Consumer bankruptcies come in two flavors and you must initially choose which way you're going to go. It will be either a liquidation bankruptcy or a reorganization.
Liquidation bankruptcies offer immediate permanent relief from most unsecured lenders but you're limited as to how much property you can retain. Wage and bank account garnishments stop immediately upon filing. Chapter 7 is always a liquidation bankruptcy. Infrequently, chapter 12 and 13 are liquidation bankruptcies. This article addresses liquidation in chapter 7.
The deal in chapter 7 is that you keep exempt property but the stuff you can't keep because you've run out of exemptions is considered non-exempt and you should expect to lose it the Chapter 7 bankruptcy estate. A trustee then sells (liquidates) the non-exempt property and distributes the proceeds to your creditors in exchange for them going away forever (subject to certain limits for some taxes and student loans and other special debt) while you go on with your life.
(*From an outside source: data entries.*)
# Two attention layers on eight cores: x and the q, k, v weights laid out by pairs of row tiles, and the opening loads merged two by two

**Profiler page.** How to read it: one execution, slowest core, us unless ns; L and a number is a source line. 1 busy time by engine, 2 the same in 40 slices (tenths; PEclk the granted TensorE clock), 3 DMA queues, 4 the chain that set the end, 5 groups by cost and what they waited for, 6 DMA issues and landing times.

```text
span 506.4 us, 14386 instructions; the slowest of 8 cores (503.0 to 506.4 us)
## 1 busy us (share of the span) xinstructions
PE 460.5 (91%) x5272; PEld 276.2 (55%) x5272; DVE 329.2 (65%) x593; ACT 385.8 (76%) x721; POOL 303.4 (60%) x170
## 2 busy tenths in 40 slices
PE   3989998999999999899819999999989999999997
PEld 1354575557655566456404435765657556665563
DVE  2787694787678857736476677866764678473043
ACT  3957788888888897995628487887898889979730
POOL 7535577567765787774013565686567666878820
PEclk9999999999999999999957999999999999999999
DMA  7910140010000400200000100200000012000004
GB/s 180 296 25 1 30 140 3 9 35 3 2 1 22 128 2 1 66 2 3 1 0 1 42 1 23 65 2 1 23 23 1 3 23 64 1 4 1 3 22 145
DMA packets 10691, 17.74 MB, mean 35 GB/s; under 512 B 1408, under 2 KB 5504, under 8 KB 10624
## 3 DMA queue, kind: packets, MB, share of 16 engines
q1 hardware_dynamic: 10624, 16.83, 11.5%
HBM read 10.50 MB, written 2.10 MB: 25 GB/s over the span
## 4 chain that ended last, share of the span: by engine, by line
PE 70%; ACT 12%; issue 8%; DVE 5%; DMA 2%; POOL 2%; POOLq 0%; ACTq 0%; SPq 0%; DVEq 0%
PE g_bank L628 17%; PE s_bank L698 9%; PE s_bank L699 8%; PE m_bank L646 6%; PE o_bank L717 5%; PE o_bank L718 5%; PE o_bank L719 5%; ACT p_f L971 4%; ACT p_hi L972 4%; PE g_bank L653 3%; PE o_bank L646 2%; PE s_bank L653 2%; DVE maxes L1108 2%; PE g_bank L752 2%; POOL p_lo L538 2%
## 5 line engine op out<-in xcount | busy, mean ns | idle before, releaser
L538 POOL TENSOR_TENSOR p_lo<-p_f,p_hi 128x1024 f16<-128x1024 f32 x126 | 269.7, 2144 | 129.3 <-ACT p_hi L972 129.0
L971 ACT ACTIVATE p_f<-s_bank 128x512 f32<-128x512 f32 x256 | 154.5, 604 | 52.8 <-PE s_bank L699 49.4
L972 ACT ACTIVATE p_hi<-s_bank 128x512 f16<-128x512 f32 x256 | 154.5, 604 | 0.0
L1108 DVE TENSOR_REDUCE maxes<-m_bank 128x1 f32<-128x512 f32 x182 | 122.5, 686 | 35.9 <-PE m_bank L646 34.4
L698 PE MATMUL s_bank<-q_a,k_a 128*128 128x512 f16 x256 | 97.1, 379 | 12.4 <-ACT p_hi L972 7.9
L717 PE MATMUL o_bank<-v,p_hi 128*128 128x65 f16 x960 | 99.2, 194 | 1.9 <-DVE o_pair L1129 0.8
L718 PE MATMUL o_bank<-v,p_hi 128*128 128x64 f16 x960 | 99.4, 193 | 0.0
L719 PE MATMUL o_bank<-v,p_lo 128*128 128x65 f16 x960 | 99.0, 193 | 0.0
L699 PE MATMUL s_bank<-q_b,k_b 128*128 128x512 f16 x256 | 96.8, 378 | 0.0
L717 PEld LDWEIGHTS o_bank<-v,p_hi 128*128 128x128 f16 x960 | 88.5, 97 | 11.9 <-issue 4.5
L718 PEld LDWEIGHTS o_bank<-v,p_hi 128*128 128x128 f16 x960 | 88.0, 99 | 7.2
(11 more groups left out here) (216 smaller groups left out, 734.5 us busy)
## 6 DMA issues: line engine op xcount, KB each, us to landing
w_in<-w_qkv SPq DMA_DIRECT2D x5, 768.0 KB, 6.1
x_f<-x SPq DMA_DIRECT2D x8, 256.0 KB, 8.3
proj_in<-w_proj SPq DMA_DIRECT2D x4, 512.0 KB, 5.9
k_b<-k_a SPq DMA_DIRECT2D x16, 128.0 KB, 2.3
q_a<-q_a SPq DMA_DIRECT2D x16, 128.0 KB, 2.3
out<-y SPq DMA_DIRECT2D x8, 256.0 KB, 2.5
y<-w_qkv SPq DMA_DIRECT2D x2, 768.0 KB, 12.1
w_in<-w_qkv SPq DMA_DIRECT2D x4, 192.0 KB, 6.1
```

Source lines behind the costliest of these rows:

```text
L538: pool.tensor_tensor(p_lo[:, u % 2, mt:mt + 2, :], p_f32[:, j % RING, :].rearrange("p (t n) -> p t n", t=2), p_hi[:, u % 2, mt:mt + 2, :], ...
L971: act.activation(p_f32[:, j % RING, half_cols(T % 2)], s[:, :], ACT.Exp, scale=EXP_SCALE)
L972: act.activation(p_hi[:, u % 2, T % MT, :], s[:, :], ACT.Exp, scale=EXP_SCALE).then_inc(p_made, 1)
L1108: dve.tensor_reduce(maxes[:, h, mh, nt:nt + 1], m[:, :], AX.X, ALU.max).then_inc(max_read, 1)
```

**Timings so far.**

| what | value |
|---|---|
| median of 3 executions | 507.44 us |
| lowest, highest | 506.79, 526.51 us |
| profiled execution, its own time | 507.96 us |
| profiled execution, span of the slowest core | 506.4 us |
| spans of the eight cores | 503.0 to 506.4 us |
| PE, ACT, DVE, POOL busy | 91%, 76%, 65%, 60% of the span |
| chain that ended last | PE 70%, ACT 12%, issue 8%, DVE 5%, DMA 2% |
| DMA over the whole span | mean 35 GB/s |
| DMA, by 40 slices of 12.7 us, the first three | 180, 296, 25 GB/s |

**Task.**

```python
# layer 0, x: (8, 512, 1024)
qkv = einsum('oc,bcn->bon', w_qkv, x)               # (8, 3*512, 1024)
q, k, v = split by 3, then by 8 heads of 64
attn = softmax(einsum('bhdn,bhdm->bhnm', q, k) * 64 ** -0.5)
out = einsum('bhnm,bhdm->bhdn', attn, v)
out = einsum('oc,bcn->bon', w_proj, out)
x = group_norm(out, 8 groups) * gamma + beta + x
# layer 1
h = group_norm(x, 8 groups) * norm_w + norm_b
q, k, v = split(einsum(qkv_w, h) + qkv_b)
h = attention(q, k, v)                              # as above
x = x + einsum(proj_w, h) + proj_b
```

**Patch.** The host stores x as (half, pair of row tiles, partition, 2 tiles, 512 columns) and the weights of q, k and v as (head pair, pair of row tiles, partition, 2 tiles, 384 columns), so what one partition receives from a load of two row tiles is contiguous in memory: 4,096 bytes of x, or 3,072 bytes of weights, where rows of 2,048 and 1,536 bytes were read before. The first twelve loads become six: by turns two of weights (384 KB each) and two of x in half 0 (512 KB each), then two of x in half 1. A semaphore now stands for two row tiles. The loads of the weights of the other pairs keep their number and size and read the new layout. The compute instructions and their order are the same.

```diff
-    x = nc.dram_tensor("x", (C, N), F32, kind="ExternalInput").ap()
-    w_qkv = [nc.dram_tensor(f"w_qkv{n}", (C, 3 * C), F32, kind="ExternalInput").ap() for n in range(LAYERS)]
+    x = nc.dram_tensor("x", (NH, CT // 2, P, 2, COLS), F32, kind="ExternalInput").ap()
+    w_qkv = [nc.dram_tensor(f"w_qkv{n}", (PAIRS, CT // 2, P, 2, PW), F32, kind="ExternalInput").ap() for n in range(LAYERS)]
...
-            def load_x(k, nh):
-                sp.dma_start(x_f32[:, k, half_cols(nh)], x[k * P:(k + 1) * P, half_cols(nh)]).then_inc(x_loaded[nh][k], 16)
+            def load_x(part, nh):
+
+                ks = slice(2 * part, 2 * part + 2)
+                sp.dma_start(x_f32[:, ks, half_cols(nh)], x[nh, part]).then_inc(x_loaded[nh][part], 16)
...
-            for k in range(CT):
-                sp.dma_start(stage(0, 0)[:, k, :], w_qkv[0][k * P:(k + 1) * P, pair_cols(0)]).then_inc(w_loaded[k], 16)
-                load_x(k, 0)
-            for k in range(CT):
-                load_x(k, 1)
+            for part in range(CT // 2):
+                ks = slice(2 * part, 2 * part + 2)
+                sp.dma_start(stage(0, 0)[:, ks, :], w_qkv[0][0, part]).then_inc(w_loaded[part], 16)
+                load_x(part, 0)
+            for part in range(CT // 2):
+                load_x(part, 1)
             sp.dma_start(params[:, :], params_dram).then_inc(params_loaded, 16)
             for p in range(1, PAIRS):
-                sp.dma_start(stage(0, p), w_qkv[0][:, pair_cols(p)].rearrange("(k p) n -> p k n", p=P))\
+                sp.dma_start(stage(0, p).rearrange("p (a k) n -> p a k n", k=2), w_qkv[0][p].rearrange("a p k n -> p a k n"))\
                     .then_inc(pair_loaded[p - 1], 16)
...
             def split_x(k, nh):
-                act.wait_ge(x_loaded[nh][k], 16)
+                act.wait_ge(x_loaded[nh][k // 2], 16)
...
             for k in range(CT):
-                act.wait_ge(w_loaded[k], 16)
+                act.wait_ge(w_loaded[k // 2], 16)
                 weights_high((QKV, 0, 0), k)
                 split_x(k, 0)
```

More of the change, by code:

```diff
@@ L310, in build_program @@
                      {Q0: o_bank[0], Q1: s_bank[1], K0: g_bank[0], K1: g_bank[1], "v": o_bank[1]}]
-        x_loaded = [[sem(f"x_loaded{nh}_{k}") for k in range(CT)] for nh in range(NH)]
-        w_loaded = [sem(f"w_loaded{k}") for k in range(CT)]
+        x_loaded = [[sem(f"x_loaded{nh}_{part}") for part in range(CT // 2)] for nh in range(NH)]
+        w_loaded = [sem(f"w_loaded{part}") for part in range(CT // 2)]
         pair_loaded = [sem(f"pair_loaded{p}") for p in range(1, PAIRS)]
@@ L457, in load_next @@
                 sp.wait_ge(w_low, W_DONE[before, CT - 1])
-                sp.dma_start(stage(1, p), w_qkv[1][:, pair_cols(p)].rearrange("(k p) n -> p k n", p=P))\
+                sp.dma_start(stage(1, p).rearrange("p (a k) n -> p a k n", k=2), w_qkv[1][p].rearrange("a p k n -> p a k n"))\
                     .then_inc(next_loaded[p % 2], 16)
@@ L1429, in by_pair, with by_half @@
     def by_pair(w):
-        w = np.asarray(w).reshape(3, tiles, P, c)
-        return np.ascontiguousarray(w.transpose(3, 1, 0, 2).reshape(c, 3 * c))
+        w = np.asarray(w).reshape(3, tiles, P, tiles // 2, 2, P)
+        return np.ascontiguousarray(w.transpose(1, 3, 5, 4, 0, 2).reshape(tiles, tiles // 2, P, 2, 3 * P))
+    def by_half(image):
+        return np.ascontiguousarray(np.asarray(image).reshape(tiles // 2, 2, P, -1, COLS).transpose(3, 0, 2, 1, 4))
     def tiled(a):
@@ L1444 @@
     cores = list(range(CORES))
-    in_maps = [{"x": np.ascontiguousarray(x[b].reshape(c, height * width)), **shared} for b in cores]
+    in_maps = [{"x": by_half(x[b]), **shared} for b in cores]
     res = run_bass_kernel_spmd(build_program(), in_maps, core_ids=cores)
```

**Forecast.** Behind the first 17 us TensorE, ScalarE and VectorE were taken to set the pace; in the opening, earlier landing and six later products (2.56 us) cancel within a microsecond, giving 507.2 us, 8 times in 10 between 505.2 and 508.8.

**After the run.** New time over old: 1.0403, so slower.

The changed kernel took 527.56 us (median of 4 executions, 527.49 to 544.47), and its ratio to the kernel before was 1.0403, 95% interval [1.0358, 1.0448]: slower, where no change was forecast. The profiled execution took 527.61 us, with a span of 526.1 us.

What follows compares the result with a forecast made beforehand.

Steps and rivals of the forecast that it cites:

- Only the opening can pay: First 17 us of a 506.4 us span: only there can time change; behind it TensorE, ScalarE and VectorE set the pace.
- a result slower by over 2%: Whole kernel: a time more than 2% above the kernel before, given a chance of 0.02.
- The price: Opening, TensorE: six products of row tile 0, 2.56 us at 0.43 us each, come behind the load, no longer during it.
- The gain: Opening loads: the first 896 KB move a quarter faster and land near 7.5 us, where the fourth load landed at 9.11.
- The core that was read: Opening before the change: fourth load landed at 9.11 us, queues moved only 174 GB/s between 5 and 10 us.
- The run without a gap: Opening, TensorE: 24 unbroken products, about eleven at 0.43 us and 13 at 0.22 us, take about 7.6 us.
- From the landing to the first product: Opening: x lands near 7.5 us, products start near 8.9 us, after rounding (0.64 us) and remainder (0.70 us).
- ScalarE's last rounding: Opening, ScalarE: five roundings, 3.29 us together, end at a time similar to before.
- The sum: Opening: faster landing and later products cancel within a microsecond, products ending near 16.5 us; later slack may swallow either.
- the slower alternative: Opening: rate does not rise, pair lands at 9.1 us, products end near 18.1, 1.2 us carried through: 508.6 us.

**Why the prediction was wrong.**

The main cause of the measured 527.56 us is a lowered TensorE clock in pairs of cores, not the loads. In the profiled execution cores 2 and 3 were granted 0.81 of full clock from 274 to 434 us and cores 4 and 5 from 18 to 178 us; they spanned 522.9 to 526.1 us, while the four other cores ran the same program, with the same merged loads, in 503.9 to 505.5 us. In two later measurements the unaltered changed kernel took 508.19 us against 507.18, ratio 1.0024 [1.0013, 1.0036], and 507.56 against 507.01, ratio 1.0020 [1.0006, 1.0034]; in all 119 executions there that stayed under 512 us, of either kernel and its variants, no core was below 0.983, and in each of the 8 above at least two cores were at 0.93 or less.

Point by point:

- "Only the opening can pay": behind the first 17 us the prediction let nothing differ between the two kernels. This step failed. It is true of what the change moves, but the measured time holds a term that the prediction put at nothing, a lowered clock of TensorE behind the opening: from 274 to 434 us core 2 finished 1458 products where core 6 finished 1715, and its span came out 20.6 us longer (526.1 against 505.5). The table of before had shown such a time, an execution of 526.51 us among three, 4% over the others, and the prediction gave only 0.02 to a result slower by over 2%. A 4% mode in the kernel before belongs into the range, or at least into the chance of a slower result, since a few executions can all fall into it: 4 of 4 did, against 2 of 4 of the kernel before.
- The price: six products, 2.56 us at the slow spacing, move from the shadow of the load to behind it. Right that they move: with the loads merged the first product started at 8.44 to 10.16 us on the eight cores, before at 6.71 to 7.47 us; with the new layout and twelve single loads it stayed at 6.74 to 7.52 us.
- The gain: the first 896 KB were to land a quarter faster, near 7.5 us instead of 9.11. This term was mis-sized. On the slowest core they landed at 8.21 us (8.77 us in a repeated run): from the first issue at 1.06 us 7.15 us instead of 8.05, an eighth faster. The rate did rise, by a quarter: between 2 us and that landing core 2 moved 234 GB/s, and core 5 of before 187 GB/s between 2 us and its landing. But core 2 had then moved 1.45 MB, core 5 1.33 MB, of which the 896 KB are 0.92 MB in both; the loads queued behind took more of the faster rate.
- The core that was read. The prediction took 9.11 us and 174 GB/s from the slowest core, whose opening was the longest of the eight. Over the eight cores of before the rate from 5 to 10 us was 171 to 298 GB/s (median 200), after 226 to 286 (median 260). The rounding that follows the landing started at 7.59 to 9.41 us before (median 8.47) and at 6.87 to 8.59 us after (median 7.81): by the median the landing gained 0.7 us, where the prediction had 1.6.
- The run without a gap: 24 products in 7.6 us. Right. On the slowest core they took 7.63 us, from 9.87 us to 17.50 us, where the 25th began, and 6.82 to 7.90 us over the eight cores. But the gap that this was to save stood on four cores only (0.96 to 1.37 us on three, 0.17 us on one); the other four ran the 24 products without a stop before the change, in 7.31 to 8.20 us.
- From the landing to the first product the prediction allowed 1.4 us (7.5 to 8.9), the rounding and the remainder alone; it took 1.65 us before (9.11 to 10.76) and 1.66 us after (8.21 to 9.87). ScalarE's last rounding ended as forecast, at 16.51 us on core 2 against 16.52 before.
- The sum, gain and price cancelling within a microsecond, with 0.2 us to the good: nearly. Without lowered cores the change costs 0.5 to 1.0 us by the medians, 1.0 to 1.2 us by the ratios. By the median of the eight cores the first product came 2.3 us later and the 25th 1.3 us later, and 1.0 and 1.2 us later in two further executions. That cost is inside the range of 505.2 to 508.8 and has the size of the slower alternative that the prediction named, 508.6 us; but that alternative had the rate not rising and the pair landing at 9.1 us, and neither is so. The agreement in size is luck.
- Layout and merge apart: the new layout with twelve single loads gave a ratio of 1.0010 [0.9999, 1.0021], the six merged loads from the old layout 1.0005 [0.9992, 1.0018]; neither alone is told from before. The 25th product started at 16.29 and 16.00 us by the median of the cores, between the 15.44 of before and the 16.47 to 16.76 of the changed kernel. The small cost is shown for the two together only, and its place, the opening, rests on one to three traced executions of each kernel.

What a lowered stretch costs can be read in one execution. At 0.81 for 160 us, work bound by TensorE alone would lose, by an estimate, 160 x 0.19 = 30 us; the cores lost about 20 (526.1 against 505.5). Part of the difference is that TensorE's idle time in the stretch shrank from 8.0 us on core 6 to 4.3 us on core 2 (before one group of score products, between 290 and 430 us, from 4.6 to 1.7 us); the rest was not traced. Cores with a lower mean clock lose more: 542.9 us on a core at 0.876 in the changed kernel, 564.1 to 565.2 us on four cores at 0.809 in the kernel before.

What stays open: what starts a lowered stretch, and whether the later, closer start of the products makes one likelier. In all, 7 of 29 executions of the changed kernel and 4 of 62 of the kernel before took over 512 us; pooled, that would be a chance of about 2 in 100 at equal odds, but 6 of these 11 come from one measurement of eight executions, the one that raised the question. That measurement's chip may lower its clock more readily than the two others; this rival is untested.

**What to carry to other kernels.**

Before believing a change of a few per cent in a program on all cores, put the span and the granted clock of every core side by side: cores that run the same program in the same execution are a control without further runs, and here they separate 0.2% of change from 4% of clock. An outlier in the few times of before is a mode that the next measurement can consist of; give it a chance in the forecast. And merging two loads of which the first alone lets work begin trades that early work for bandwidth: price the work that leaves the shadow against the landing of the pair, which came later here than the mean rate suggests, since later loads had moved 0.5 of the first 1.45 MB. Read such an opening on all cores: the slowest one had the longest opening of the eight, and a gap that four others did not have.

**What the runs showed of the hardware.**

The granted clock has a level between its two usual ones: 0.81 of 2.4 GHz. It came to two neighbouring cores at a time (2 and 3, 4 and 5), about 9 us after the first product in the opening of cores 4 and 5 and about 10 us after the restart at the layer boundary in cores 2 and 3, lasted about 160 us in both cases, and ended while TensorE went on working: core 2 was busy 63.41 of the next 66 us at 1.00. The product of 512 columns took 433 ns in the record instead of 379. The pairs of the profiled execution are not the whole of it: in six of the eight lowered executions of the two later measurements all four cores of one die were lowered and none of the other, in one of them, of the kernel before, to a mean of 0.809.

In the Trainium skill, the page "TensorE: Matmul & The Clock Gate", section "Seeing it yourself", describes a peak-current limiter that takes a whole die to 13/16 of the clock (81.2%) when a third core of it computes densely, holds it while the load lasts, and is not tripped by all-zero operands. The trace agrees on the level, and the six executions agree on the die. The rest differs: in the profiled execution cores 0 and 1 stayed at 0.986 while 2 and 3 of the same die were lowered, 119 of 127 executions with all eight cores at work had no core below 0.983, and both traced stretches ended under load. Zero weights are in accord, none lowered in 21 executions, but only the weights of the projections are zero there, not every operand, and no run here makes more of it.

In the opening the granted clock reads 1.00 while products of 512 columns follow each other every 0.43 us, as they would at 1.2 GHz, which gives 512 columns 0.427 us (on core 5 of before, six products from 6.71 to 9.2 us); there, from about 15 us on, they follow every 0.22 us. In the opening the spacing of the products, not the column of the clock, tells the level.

A reorganization bankruptcy allows you to keep property you would have lost in a liquidation bankruptcy, and more. The reorganization concept is mimicked by private debt management plans (DMPs). Bankruptcy is superior to DMPs because creditors need not participate in your DMP, because of large fees, and historically because of poor regulation. In contrast to the DMP you are in control, forcing affordable and typically excellent terms on creditors who otherwise ignore DMPs. Chapter 13 is a typical reorganization bankruptcy. It requires ongoing payments for a period of years. Chapter 13 is has special benefits that may allow you to cure defaults, stop foreclosures, strip off second mortgages, force refinancing on fair terms for certain vehicles, and more.